After his retirement, LaMotta buys a nightclub and serves as its resident MC and comic. Raging Bull captures the grotesque monologues, rambling and bawdy, the crowd alternately appalled and entertained by the lurid spectacle. It captures too his physical transformation: his body is no longer an instrument, and it’s expanded now with endless drink and hotdogs.
It’s testament to the squalor of LaMotta’s life that a 129-minute film about it omits so much. There’s bankruptcy and jail; rape and attempted murder. But the tone of LaMotta’s book is that of a street-smart, wise-cracking Ring Lardner character – women are “broads” and men “guys”, and both are just looking for a good time in this crazy world. The book is written in the same style in which LaMotta fronted his Miami club – edgy tales from a larrikin raconteur – and it’s remarkable that Scorsese and his writers transformed this material into something resembling a biblical lament.
The nightclub is sold, however, and LaMotta is jailed in 1958 for encouraging a 14-year-old into sex work.

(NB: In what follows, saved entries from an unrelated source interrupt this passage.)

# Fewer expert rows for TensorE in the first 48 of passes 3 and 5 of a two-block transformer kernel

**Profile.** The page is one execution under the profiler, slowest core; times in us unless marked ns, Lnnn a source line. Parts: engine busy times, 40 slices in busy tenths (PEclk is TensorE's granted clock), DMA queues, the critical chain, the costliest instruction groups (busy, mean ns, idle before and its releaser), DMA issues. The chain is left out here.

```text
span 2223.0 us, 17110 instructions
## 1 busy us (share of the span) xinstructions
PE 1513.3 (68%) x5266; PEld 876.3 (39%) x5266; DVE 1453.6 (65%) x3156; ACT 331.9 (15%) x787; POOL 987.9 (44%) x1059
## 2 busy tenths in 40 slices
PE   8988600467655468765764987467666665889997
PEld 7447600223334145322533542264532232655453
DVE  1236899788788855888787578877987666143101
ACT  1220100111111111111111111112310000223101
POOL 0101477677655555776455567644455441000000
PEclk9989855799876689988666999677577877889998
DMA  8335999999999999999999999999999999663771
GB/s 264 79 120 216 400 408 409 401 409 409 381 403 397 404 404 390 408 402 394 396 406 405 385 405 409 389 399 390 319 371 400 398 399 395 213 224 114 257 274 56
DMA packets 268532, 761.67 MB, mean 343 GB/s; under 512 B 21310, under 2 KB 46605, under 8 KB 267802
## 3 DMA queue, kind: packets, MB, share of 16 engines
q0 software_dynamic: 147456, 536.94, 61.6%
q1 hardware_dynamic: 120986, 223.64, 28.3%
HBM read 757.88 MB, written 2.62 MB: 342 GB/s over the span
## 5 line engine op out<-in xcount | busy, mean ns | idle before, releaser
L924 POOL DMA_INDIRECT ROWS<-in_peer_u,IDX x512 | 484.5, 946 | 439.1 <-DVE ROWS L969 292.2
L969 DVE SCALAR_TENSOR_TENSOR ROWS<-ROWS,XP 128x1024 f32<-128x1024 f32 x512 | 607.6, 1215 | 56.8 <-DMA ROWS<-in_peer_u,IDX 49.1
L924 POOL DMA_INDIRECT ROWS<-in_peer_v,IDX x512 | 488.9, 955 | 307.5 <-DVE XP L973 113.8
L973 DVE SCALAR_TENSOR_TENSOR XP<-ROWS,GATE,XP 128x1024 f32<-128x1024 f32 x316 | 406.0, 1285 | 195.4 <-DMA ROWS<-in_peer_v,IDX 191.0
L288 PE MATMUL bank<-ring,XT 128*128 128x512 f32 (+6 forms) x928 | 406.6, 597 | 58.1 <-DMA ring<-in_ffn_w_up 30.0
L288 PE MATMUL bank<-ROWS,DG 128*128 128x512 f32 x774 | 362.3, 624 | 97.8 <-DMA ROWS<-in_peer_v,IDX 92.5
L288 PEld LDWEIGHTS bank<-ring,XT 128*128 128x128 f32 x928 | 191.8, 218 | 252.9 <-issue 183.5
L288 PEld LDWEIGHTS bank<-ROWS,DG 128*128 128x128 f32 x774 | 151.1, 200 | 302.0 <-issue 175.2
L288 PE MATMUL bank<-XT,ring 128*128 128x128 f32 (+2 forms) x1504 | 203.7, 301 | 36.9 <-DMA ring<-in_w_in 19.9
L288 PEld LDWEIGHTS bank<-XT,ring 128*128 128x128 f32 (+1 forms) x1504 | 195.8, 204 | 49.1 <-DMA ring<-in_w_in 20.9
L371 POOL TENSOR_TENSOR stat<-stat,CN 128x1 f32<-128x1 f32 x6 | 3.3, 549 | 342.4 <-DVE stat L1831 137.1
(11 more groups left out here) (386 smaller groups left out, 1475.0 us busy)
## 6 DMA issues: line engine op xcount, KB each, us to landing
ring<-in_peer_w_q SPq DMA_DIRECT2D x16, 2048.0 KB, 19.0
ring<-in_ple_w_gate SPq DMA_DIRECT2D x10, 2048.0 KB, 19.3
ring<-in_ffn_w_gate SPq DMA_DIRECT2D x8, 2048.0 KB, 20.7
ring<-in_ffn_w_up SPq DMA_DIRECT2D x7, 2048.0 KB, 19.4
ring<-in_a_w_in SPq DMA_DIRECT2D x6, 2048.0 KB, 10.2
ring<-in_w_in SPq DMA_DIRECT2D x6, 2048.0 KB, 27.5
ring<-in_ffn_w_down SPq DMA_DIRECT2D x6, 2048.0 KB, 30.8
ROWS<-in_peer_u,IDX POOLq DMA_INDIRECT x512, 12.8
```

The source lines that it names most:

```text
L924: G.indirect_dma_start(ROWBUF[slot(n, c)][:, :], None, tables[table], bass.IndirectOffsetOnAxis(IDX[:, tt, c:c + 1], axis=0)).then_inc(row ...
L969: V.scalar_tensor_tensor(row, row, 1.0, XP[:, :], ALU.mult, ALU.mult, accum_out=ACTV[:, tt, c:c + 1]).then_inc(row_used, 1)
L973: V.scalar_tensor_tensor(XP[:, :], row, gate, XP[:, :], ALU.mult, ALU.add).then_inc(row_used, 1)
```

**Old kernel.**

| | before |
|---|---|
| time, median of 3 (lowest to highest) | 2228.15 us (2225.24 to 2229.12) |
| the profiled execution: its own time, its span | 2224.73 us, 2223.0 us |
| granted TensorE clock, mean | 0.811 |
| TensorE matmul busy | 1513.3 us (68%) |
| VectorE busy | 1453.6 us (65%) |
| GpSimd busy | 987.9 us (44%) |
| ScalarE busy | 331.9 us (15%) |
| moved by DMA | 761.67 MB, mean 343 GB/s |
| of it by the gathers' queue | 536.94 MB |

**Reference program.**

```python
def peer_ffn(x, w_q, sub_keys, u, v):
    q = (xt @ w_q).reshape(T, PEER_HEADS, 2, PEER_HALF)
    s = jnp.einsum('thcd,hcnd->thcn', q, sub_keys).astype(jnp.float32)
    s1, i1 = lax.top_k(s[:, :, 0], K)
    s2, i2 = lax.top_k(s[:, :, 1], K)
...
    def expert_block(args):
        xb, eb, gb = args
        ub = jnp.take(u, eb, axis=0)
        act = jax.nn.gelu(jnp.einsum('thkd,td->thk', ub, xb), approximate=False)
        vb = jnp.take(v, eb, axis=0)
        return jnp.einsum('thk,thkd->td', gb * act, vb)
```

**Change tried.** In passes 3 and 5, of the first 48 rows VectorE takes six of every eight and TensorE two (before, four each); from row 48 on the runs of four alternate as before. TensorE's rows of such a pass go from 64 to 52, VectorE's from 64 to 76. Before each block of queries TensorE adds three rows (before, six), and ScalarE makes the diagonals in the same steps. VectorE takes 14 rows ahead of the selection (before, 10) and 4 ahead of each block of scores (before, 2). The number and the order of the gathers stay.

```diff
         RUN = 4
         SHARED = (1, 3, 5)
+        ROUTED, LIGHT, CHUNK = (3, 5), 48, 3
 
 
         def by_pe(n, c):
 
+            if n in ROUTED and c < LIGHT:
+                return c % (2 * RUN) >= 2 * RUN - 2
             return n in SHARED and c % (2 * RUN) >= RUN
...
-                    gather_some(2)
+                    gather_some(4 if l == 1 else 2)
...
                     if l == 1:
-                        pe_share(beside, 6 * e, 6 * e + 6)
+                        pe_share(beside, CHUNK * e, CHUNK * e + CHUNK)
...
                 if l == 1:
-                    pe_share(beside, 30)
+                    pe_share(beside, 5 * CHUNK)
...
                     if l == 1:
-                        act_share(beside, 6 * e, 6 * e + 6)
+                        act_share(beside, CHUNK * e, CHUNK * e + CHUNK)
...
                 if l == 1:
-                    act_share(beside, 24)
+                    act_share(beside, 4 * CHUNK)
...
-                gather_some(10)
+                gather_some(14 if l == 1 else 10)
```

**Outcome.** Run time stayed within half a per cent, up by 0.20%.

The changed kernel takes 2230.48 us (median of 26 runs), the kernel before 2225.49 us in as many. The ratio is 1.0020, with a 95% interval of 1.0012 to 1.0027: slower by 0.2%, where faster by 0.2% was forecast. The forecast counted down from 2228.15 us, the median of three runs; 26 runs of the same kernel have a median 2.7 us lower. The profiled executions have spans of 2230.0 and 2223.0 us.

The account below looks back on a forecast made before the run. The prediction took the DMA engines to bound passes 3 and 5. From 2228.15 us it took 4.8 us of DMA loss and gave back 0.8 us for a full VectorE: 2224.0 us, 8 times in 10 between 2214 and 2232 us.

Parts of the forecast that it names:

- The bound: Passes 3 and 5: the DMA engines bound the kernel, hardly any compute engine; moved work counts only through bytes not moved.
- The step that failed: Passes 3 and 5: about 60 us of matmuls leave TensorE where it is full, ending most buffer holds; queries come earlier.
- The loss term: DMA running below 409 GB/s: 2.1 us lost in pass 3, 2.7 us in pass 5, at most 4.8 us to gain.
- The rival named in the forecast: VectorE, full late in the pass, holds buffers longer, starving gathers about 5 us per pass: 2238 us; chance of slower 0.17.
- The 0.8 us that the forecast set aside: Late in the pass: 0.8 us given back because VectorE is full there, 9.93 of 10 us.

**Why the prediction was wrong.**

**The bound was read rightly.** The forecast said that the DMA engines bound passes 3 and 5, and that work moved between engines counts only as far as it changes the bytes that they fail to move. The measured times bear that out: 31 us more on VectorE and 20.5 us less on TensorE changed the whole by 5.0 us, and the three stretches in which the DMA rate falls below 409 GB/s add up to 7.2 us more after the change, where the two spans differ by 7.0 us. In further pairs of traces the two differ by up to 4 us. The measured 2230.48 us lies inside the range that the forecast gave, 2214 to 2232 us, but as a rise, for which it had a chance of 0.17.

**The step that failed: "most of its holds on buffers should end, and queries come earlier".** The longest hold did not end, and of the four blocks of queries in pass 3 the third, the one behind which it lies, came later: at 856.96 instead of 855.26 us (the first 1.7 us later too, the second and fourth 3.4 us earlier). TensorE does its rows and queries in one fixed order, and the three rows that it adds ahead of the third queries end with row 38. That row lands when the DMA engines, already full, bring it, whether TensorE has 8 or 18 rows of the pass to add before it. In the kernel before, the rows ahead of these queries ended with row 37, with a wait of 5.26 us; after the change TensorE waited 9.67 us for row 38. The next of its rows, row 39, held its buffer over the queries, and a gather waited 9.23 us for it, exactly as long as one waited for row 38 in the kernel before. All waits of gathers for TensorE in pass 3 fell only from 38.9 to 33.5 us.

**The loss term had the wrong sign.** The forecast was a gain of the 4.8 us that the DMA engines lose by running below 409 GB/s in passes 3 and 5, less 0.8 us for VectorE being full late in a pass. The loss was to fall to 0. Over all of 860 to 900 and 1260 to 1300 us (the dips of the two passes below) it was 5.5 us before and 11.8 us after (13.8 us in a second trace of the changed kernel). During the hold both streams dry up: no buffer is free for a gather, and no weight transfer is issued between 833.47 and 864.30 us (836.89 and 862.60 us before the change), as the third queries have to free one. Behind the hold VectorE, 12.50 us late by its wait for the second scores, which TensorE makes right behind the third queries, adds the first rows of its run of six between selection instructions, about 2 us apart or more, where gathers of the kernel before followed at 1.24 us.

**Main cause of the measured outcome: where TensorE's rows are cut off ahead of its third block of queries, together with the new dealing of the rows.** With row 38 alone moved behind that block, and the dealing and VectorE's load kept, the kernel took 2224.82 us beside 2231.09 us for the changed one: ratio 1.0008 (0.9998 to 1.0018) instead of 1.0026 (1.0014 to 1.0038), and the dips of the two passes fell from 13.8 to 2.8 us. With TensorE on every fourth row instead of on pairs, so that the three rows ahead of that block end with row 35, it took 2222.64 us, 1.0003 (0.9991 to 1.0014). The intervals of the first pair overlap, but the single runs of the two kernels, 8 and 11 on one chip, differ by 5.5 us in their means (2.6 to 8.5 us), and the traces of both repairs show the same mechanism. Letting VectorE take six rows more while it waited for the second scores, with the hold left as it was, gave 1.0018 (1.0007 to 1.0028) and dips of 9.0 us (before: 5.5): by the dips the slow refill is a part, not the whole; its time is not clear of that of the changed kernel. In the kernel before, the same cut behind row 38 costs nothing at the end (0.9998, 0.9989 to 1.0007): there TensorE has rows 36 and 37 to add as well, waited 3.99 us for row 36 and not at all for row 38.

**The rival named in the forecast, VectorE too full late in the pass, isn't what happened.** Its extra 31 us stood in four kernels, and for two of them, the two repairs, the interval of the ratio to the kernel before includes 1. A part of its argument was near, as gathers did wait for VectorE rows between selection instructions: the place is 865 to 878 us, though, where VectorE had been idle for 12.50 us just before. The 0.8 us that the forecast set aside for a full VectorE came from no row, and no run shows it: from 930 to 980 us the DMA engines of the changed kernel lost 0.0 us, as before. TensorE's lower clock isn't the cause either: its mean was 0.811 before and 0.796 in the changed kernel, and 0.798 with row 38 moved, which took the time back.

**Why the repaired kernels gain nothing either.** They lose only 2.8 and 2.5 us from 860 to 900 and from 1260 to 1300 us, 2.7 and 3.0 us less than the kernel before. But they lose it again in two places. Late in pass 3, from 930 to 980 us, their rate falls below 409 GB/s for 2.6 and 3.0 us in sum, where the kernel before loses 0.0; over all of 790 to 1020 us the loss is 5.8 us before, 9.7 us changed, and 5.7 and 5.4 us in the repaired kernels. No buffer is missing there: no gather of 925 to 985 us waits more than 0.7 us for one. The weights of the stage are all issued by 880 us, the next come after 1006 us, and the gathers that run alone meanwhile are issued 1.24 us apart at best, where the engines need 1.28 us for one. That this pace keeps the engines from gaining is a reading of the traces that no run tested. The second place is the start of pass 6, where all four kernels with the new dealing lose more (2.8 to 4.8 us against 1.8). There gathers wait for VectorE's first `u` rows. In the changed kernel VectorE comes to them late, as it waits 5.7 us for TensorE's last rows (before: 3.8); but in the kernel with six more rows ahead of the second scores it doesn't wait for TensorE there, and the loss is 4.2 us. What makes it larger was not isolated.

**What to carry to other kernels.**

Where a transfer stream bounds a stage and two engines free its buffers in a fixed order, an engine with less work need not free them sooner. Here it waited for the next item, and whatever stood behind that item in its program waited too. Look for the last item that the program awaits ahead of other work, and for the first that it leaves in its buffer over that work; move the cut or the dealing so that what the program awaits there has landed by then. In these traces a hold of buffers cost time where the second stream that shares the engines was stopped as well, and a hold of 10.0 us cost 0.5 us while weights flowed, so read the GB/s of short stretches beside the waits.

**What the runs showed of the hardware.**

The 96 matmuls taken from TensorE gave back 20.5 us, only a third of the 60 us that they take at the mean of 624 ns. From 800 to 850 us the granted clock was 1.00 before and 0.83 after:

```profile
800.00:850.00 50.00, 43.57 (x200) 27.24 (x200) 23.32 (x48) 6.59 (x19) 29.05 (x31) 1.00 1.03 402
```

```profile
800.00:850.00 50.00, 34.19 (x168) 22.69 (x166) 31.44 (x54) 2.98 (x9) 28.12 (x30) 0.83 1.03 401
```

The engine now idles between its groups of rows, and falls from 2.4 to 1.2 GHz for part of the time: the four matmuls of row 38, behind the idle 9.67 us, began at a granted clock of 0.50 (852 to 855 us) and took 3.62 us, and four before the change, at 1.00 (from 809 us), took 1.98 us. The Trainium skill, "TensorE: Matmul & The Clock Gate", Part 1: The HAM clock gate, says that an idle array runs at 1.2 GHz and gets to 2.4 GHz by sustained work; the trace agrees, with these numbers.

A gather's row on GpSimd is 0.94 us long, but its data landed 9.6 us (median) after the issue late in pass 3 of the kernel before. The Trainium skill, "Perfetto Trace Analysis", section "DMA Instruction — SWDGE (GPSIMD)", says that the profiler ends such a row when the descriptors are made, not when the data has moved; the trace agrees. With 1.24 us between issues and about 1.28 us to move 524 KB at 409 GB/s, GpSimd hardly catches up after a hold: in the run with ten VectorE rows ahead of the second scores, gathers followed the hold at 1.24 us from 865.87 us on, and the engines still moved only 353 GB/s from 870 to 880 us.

His book ends curiously, with a reflection upon his time in prison, and it’s curious for the casual self-absorption – for the isolation of public adulation as the thing he most wants to regain. “When I was in the hole in that Florida prison, pounding the walls and screaming at God and finally feeling all the fear that had built up in a lifetime drain out of me,” he wrote. “I remembered being in a ring, the lights bright and the ref holding up my bruised and aching fist and saying I was the middleweight champion of the world and how everyone was screaming and cheering, and afterward how all the radios and newspapers in the world had stories about me, the slum kid from the Bronx … Here I was, in a hole as close to hell as I’ll ever want to get again, but I knew that I was going to get out of there … And maybe, if I fought hard enough and long enough, I would get people to cheer again. Who knows, maybe I will.”
A decade later, Scorsese’s Raging Bull lifted LaMotta from obscurity and increased demand for him on the club circuit. But the crowds weren’t cheering.